Rigor Mortis
Capitolo I
Kuroko Tetsuya, giovane promessa del basket conosciuto come: "Il sesto uomo fantasma della Generazione dei Miracoli", trovato impiccato nel suo piccolo appartamento di periferia.”
Questa
era la notizia apparsa il terzo giorno di febbraio su quotidiani come
Asahi Shinbun e Tokyo Shinbun e che aveva lasciato tutti senza fiato,
attoniti e inermi di fronte al peso schiacciante della
realtà.
Non
ci avevano messo molto, gli ex membri della Generazione dei Miracoli,
per recarsi in quella tranquilla zona di periferia, come in
pellegrinaggio, ancora spaesati e increduli di fronte alla notizia di
una morte così prematura.
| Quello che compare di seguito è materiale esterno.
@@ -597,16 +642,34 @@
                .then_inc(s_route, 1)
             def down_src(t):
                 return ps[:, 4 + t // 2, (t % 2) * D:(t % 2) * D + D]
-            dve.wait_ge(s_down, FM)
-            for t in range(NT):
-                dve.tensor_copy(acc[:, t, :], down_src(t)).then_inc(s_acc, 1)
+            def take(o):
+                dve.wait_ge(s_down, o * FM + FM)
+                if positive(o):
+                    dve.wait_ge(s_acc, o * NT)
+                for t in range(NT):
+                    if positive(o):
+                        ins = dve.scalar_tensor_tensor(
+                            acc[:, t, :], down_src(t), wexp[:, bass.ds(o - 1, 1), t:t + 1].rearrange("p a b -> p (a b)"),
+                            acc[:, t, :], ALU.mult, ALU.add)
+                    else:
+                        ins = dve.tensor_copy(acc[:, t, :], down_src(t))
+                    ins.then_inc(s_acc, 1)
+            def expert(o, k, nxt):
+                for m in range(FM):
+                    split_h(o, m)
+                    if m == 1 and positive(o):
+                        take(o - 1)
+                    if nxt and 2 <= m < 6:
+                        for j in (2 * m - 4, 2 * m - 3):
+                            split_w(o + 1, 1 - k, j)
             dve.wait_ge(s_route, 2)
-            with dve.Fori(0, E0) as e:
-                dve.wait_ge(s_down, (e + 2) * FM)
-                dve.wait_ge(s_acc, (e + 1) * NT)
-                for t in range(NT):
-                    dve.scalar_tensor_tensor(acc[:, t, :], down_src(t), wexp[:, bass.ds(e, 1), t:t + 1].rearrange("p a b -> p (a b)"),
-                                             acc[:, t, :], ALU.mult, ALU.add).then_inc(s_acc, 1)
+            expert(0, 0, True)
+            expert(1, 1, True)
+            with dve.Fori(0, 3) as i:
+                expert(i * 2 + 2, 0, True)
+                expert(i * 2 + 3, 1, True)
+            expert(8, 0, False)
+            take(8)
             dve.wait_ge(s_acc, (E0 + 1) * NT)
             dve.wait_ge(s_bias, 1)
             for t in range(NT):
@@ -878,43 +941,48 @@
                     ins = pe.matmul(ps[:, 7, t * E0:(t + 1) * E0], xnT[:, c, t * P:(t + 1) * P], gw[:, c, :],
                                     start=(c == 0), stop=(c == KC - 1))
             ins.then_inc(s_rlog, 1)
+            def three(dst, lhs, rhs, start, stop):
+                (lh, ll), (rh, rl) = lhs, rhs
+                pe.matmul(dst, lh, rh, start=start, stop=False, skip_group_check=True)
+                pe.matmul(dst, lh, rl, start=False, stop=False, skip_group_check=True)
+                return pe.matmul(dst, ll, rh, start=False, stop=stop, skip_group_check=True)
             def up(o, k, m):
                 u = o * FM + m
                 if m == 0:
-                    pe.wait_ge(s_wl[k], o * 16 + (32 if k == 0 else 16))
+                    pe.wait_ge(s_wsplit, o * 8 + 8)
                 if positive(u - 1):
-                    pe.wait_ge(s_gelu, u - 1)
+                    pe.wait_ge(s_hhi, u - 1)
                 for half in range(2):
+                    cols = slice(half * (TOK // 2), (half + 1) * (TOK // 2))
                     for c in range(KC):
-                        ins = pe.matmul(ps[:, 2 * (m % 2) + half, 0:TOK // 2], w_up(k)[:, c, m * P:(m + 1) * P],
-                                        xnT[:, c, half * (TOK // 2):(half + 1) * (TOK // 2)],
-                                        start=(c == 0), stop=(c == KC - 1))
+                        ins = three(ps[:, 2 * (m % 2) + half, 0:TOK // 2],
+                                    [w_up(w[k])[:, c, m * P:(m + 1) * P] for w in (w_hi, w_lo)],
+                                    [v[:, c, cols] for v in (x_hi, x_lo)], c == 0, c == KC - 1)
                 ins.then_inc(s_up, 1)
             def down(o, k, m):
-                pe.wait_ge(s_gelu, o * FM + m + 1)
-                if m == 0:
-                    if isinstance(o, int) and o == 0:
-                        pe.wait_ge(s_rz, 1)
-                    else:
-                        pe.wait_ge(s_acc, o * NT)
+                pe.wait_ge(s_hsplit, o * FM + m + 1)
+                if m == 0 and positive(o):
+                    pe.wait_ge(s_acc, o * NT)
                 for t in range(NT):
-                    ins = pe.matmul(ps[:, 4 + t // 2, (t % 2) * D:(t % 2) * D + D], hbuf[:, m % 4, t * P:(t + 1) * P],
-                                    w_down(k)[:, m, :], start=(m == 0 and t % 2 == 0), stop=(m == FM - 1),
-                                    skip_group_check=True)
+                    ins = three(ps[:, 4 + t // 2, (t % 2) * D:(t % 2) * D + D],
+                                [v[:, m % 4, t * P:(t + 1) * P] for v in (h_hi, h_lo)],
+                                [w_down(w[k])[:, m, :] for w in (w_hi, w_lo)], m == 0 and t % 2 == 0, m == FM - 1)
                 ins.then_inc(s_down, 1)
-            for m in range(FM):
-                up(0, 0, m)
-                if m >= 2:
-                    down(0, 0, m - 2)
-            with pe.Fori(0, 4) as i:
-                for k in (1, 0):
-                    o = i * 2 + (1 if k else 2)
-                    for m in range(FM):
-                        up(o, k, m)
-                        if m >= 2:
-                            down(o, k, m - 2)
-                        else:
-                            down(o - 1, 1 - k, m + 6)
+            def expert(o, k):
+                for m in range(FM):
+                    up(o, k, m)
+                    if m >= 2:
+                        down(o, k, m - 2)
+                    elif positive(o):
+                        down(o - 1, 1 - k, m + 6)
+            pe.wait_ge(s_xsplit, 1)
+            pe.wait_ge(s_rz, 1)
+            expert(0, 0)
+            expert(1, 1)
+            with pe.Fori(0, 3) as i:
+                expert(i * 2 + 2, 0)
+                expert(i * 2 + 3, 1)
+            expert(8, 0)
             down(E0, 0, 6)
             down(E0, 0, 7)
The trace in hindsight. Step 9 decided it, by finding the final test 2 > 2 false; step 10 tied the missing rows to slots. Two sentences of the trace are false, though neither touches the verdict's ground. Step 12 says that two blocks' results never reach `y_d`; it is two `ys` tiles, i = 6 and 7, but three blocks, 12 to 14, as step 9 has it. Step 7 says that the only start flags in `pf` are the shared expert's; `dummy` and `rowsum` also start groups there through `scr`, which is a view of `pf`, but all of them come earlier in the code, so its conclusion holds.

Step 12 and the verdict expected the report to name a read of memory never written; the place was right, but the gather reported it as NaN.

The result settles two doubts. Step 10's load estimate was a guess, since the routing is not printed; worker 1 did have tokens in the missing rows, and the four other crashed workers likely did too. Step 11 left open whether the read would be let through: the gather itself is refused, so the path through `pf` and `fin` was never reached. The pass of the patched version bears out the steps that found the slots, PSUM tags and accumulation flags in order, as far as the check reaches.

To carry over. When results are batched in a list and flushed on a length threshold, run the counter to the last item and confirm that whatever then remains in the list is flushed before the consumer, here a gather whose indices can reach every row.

Di un suicidio.
In fondo alle scale, il
nastro giallo e nero della polizia e due agenti avevano ostacolato il
passaggio degli ex membri della Generazione dei Miracoli e neppure le
doti persuasive di Akashi erano servite per farli desistere dal loro
incarico.
Kise, Midorima, Murasakibara, Akashi e Momoi erano
rimasti raccolti ai piedi di quelle scale; qualcuno aveva pianto,
qualcuno si era appoggiato al muro e aveva nascosto il viso fra le
mani, esasperato: la presenza della polizia era una prova sufficiente
per rendersi conto che non si trattava di uno scherzo, per realizzare
che Kuroko era morto davvero.
Colui che li aveva guariti e riuniti
era morto, e di quella giornata sarebbero rimasti solo il crepitio
della carta di giornale sotto le dita e il suono sommesso della
pioggia.
Momoi era scoppiata in lacrime nel momento in cui aveva
scorto il nastro della polizia e sembrava incapace di smettere,
continuava a chiedersi ad alta voce perché Kuroko avesse
commesso un
gesto simile.
Kise, dal canto suo, non riusciva neppure a
muoversi, si sentiva schiacciato contro quel muro nel quale,
paradossalmente, aveva sperato di trovare un sostegno.
Akashi e
Midorima, invece, avevano cercato di strappare qualche informazione
agli agenti, mentre Murasakibara era rimasto alle spalle del primo
proprio come un bambino che, in cerca di protezione, si attacca alla
sottana della madre.
Dopo trenta minuti di attesa straziante,
Aomine aveva sceso le scale ed era passato sotto il nastro della polizia per
raggiungerli, rimanendo in silenzio anche dopo tutte le domande che
gli rivolsero.
Aomine aveva avuto sfortuna: c'erano stati tre
delitti in zona, quella mattina, e a lui era stato assegnato quello
di Kuroko, ragion per cui, con quell'immagine orribile marchiata a
fuoco nella mente, non si sentiva ancora in grado di parlare e, pur comprendendo benissimo il perché
si
trovassero già tutti lì, non li
voleva avere intorno, anzi se avesse potuto li avrebbe fatti scomparire con uno schiocco di dita.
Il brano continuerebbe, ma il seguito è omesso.